Although coffee itself was embraced, the adjunct social institution of the coffeehouse vexed the authorities. Coffeehouses engendered a distinctive culture of intellectual discourse and exchange as different sections of the population – artists, craftsmen, poets, performers, merchants, and bureaucrats previously isolated by residential patterns – mingled and enjoyed conversations, board games, music, storytelling, and poetry recitations in these new social spaces. The following 17th-century Ottoman painting encapsulates the thriving social life of these coffeeshops.
Unlike in the formal setting of mosque prayer congregations, caffeine-stimulated talk flowing through a cross section of people in coffeehouses afforded articulation of discontent and dissent against various state policies. Though coffeehouses were suppressed from time to time on suspicion of being sites of sedition, even after repeated efforts they could not be clamped down. The will of the people prevailed and, from the 16th to the 18th century, coffeehouses proliferated in Istanbul’s Tahtakale district by the Grand Bazaar, around Isfahan’s Maydan public plaza and its Chahar Bagh, and along Delhi’s Chandni Chowk. Gradually, the Sharia or Islamic law’s legal protection of the sphere of free and autonomous civic and public action was extended to the coffeehouses (Said Amir Arjomand, 2004).

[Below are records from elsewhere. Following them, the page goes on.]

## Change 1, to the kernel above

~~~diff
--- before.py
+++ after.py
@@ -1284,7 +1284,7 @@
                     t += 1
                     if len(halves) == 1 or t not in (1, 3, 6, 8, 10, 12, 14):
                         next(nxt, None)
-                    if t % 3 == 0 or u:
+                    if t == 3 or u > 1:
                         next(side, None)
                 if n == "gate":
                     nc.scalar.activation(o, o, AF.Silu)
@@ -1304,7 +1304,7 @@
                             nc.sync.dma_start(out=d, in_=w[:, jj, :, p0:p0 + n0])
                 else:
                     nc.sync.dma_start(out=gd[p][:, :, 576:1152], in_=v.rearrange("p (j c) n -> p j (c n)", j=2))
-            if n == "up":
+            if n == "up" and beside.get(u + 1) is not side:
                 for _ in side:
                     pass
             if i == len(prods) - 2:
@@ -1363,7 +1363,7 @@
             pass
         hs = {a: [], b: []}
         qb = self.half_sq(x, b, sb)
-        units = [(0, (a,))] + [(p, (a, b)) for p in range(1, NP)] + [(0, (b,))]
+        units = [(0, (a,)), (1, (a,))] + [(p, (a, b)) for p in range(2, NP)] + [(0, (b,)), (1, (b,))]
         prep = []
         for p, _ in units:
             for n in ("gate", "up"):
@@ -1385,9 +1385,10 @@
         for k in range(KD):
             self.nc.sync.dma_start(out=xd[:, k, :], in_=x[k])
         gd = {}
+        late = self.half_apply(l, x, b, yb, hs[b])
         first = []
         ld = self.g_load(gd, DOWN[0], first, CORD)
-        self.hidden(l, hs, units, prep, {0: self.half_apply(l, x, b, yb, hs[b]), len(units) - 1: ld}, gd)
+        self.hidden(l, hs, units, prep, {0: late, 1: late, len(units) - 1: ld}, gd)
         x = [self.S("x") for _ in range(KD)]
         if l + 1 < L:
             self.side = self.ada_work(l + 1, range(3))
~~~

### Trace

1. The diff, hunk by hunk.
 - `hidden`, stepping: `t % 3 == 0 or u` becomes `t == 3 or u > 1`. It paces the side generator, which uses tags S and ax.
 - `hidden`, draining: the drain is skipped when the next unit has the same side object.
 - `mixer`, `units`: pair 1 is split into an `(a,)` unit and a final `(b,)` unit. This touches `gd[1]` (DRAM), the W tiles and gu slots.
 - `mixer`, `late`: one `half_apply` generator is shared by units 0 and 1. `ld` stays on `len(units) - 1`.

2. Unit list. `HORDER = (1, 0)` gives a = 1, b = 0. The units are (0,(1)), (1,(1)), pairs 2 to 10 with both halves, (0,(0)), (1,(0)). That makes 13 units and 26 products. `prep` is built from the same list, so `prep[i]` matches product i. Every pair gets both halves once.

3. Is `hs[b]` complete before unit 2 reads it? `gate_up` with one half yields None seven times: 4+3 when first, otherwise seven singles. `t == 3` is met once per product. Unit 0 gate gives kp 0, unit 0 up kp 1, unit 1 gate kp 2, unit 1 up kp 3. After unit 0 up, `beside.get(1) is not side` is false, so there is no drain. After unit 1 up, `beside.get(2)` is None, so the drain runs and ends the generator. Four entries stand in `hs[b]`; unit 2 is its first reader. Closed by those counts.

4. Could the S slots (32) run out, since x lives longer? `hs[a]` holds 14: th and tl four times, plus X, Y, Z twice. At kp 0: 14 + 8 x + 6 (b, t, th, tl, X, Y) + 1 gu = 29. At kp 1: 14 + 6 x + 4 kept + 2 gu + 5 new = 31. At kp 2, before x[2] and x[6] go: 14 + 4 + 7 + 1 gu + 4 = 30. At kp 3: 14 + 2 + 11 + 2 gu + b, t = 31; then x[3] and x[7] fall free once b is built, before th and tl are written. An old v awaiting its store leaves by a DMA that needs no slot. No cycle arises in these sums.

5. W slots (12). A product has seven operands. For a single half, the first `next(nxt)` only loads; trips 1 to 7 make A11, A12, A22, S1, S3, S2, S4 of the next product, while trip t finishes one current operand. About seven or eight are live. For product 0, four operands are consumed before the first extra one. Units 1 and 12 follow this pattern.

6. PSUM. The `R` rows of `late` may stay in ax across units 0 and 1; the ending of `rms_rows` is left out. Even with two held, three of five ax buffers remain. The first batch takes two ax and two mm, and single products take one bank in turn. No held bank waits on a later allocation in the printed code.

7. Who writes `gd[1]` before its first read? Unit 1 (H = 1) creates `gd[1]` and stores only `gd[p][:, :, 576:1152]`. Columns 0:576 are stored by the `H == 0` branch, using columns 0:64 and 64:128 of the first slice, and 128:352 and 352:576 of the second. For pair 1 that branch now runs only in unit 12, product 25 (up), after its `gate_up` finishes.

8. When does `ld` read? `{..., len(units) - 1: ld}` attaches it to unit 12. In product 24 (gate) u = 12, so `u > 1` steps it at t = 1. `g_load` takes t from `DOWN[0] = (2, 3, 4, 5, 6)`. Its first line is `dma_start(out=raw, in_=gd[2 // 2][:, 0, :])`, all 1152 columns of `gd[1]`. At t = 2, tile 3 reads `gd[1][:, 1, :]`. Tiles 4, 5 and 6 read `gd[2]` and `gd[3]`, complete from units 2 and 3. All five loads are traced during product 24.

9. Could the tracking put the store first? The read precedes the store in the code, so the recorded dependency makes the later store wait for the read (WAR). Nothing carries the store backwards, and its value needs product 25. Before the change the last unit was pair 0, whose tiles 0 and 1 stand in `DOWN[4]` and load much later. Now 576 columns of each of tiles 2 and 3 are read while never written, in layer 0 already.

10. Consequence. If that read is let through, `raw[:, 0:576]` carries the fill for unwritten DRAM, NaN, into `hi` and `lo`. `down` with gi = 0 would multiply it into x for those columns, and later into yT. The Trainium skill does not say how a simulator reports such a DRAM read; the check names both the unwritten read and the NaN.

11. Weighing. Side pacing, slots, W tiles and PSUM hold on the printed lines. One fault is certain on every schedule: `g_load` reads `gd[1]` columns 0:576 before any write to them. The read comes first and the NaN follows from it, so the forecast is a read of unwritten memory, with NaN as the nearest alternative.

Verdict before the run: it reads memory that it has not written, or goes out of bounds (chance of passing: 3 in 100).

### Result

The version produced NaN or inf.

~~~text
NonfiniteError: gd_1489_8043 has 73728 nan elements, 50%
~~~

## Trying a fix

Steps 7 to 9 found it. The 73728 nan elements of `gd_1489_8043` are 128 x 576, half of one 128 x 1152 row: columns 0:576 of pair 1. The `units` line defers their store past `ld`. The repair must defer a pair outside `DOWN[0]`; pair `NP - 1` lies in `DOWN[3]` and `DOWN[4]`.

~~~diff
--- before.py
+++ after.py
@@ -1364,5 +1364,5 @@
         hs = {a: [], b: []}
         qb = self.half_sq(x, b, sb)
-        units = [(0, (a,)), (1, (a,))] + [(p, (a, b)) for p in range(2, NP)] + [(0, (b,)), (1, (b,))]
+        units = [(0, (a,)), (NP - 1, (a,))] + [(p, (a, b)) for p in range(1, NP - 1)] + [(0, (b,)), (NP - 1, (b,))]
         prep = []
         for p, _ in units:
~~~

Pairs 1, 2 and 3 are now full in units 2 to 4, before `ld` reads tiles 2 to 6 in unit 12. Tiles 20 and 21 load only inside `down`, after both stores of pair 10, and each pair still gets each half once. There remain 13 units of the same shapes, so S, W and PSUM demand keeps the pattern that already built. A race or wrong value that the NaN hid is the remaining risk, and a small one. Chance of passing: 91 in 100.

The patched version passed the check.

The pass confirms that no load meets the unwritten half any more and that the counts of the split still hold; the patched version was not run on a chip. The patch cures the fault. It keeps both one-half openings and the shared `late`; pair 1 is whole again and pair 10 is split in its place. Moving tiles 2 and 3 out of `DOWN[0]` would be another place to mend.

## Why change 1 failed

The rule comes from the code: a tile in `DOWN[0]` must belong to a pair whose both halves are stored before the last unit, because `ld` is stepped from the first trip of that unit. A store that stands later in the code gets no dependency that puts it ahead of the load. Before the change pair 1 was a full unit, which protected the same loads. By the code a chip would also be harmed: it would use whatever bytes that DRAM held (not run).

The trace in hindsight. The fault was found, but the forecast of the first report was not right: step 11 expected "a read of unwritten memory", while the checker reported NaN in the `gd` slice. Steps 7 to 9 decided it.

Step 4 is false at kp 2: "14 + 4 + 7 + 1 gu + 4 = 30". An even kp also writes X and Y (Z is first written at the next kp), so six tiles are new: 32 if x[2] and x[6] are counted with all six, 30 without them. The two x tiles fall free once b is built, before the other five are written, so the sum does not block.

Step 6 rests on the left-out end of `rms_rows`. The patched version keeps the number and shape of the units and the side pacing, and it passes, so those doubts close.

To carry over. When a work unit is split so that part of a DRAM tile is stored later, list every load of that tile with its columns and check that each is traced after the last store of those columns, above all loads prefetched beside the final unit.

The history of these coffeehouses offers three connected insights: the emergence of the public sphere, the participation of larger sections of the population in the political lives of the early modern Islamic empires, and the hollowness of the allegations of despotism mounted on ‘Oriental’ societies by Western onlookers.

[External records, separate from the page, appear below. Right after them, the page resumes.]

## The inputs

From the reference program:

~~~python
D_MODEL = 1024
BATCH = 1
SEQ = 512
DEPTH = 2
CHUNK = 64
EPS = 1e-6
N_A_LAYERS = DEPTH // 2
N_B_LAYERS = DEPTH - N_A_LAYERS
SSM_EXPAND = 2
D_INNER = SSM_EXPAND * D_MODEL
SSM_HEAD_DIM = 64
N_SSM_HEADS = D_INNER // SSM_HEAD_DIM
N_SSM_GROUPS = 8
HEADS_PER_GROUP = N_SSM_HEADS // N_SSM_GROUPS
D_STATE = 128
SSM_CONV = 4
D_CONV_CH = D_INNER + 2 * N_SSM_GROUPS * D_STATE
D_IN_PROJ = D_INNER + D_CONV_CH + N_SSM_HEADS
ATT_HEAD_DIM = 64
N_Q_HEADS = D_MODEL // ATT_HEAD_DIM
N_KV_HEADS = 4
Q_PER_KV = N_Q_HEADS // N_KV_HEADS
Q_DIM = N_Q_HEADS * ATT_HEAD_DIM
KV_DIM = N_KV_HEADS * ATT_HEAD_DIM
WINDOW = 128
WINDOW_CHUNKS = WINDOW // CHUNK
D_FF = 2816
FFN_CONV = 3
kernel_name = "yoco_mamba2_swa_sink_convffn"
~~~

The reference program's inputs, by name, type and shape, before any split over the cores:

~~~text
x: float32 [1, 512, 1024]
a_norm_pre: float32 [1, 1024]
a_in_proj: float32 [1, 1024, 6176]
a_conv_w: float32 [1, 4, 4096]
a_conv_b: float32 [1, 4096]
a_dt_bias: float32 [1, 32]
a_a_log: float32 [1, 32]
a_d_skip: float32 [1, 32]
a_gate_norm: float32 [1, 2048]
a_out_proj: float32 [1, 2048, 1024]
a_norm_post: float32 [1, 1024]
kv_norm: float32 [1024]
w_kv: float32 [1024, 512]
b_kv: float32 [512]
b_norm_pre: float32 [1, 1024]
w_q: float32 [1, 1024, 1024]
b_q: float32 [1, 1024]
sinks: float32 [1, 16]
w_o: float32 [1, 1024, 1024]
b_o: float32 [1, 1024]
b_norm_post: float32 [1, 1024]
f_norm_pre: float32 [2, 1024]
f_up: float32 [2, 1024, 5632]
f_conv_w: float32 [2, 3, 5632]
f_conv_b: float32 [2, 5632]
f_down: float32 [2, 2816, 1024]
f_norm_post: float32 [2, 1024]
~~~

With this in mind, the historical narrative around the 18th– and 19th-century coffee shops in Europe needs revision. Linked to the emergence of the public sphere and by extension modern democratic values, the European coffeehouses are effectively the descendants of the dynamic early modern Islamic coffeehouse culture. As a fix to this Euro-centric hangover, decolonization of history strongly requires us to wake up and smell the history of coffee in its entirety – starting with its Islamic roots and flourishes.